» **Goal of the exercise**: Go through the listing below and output exactly the line with "The forecast's parts", the line with "- 25.7 us from", and each line between; omit the rest.

» **Records shown**:
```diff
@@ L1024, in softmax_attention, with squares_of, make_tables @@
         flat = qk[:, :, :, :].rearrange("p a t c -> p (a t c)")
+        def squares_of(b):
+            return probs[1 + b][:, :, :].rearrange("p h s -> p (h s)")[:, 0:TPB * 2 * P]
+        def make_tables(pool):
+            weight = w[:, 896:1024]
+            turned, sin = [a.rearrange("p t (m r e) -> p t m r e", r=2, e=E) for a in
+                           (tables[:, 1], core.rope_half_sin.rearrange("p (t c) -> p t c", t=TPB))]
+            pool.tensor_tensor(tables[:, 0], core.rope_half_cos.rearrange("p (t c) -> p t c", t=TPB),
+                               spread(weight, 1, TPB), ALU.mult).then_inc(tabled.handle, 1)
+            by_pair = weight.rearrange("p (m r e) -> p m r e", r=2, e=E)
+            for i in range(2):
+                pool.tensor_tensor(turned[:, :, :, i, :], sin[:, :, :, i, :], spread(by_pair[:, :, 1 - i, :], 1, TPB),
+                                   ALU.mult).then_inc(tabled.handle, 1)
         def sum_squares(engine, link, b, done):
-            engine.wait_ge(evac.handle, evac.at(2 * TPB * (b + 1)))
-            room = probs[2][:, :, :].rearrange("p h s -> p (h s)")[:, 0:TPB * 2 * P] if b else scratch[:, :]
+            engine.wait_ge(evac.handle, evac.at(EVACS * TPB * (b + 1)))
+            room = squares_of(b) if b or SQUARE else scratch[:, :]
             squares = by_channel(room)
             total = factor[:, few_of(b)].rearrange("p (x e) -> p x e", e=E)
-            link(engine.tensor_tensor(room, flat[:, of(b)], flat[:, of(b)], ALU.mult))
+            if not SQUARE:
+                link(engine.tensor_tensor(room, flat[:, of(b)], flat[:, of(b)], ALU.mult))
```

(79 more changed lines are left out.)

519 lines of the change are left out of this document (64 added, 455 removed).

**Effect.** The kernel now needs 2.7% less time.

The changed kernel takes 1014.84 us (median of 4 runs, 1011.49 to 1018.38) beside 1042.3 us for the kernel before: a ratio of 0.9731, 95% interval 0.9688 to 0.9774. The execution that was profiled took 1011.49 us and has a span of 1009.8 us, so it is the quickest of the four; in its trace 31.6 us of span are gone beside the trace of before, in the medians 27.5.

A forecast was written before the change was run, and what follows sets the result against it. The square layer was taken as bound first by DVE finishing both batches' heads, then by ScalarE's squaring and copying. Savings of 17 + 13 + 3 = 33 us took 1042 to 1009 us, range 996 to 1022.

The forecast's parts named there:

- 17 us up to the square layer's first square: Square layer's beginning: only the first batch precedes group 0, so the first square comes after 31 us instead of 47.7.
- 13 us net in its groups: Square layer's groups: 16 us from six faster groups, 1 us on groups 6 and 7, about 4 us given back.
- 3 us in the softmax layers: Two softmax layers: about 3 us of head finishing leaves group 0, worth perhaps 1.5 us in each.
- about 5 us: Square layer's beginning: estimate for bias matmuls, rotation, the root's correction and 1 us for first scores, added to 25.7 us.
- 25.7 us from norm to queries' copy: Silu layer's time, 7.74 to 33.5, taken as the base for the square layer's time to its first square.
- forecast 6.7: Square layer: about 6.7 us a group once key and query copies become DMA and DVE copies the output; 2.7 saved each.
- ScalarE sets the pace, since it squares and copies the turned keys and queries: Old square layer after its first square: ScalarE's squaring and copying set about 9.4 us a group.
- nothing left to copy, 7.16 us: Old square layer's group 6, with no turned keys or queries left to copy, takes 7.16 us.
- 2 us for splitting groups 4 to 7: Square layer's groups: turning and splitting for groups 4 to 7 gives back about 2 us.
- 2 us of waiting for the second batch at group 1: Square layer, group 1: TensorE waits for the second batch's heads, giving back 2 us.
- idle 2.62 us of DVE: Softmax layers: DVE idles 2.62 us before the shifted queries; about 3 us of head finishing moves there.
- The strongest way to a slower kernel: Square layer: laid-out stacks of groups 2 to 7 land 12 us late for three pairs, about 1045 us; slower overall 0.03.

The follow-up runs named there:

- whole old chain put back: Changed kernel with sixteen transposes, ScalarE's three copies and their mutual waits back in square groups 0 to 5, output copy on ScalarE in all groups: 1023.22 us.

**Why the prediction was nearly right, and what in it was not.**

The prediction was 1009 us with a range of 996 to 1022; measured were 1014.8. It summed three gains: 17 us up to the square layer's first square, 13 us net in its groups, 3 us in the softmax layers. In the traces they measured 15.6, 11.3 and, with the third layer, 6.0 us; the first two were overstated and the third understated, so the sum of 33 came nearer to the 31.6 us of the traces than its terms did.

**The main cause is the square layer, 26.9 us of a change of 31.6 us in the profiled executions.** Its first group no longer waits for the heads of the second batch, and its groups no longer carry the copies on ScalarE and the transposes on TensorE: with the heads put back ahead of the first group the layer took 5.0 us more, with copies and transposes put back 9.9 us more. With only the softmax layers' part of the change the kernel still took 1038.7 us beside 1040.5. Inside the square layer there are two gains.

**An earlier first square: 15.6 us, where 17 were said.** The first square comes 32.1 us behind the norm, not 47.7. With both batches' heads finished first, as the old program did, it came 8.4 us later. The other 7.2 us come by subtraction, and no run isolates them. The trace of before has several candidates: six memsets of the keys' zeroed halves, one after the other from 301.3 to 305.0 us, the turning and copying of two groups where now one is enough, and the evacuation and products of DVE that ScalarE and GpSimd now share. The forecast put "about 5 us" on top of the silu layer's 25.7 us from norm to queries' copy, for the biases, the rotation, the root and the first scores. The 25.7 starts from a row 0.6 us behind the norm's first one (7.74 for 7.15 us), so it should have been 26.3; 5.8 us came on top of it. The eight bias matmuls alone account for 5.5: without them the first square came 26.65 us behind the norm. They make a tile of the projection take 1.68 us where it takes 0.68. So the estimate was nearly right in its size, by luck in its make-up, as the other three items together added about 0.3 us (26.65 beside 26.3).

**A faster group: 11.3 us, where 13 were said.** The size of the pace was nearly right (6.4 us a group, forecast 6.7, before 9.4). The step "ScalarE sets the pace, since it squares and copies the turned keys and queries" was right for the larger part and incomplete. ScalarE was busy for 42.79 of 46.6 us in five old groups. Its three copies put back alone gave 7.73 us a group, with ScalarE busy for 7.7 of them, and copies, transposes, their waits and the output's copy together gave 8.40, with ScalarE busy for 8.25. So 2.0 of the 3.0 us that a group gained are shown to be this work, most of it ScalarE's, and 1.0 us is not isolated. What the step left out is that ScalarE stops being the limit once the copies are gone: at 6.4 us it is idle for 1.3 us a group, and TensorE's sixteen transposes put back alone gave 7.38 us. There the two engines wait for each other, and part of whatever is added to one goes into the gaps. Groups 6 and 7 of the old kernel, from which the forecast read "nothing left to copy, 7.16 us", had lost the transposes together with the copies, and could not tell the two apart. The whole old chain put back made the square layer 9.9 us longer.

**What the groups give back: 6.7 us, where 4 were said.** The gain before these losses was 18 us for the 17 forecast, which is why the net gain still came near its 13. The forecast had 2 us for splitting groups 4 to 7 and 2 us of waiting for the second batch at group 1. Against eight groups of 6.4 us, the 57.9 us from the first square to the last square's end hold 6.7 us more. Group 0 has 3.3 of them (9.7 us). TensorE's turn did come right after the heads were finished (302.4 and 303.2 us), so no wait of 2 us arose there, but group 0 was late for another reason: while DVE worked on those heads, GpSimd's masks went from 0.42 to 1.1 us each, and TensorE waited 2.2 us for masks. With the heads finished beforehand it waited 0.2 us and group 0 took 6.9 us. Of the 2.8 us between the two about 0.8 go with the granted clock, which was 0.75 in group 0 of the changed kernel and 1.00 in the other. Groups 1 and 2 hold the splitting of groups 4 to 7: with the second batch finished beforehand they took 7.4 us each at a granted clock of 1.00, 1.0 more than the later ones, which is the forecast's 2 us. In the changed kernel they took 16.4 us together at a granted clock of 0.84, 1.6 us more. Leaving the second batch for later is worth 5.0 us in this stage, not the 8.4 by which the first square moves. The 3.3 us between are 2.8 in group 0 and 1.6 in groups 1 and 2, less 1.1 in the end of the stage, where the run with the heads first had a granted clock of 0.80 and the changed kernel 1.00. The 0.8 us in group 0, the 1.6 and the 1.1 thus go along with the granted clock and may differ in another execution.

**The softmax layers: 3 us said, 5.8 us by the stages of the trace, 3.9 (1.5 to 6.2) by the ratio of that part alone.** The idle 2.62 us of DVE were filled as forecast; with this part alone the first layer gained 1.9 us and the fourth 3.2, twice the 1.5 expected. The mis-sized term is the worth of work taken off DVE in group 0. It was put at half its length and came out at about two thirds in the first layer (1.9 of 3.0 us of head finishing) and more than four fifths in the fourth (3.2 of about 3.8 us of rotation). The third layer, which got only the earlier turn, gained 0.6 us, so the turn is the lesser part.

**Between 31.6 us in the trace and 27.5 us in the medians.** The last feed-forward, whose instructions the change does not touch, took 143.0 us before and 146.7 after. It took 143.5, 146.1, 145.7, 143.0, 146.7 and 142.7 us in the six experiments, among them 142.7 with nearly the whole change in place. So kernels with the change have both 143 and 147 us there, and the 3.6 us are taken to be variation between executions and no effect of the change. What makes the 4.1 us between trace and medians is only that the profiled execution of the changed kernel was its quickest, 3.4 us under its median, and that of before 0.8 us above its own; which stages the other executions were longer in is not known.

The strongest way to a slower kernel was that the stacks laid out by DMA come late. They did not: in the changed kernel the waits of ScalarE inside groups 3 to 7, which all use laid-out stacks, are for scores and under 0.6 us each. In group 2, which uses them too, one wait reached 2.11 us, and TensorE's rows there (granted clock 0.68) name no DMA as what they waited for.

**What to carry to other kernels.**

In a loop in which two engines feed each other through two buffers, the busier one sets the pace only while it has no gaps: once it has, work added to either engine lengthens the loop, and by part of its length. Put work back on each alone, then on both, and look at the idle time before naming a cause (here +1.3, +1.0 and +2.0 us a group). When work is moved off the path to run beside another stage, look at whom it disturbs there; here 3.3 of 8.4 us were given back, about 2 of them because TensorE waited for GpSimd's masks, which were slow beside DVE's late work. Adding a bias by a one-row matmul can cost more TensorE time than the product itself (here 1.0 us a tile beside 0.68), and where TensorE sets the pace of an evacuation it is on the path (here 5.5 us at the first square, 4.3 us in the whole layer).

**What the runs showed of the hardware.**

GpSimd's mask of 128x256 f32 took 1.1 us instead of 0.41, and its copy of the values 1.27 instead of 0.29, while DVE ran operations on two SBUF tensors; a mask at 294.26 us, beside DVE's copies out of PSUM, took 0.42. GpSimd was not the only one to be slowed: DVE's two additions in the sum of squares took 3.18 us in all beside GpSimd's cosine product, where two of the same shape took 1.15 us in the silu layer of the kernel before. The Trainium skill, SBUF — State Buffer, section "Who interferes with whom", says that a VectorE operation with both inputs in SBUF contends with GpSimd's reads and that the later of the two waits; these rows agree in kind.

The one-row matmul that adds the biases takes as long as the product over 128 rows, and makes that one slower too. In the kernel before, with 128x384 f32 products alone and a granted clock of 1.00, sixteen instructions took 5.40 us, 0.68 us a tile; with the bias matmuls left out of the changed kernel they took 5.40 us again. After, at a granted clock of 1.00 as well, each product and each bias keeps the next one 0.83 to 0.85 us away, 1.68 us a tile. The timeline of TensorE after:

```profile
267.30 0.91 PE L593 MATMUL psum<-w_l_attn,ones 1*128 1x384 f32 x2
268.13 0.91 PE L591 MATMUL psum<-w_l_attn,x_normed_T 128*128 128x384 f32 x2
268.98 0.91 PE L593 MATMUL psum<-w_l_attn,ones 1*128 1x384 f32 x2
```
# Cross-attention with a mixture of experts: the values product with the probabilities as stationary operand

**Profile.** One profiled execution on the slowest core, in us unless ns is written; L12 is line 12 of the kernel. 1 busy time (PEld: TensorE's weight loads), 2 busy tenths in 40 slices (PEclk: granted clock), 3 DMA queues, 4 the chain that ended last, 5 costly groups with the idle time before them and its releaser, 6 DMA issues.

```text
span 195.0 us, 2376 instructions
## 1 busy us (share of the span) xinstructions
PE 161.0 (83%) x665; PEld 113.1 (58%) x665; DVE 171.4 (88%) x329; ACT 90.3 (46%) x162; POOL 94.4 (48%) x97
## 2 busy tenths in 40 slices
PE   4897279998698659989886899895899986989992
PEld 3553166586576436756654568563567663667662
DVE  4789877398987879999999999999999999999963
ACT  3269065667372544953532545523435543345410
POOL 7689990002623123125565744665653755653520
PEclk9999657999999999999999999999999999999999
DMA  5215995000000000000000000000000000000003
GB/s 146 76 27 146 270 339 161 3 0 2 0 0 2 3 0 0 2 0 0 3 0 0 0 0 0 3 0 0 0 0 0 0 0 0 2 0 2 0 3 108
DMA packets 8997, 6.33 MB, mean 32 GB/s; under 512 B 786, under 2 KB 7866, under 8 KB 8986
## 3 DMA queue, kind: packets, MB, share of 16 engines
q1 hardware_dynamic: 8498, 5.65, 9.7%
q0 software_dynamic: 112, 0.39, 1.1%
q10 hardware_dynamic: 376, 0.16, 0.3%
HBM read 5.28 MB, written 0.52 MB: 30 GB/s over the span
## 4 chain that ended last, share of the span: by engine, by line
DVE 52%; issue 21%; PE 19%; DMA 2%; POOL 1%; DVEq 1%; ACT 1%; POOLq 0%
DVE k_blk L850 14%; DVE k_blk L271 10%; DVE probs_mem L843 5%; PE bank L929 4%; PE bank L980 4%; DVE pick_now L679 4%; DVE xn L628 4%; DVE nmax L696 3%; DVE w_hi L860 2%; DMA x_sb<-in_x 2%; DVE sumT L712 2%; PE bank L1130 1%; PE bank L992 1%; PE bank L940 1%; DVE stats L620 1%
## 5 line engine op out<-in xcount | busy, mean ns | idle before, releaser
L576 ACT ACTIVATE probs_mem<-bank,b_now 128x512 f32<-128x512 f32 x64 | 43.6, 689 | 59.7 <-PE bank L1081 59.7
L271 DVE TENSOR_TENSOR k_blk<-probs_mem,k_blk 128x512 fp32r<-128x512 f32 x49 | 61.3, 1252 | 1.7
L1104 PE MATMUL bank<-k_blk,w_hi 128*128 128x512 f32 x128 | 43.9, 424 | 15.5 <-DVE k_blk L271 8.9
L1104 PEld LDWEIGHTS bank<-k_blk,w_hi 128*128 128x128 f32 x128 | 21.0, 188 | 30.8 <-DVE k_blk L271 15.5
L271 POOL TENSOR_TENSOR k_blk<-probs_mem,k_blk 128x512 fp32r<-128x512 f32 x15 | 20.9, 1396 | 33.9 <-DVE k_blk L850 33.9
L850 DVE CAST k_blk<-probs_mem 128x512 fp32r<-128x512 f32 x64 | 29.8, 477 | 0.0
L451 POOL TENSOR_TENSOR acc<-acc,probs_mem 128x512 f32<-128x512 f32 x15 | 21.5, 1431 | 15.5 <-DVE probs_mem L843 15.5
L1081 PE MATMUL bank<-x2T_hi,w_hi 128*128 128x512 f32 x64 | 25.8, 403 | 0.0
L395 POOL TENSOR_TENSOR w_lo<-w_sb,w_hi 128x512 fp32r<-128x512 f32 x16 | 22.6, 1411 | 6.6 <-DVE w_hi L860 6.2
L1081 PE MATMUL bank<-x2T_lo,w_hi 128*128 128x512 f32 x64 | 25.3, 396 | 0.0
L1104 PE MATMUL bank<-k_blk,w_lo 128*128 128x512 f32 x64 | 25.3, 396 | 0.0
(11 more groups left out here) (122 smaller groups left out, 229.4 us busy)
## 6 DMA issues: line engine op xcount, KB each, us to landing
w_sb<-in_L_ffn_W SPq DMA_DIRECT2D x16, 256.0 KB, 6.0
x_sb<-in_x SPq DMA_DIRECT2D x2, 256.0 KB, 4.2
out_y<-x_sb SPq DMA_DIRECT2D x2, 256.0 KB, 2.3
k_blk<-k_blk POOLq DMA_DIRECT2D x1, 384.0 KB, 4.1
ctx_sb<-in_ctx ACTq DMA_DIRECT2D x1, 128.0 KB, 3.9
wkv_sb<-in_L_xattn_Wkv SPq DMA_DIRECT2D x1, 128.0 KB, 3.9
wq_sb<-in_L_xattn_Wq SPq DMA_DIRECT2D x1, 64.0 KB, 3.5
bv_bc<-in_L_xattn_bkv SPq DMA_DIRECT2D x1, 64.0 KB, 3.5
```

» **Worked solution**:
The forecast's parts named there:

- 17 us up to the square layer's first square: Square layer's beginning: only the first batch precedes group 0, so the first square comes after 31 us instead of 47.7.
- 13 us net in its groups: Square layer's groups: 16 us from six faster groups, 1 us on groups 6 and 7, about 4 us given back.
- 3 us in the softmax layers: Two softmax layers: about 3 us of head finishing leaves group 0, worth perhaps 1.5 us in each.
- about 5 us: Square layer's beginning: estimate for bias matmuls, rotation, the root's correction and 1 us for first scores, added to 25.7 us.
- 25.7 us from norm to queries' copy: Silu layer's time, 7.74 to 33.5, taken as the base for the square layer's time to its first square.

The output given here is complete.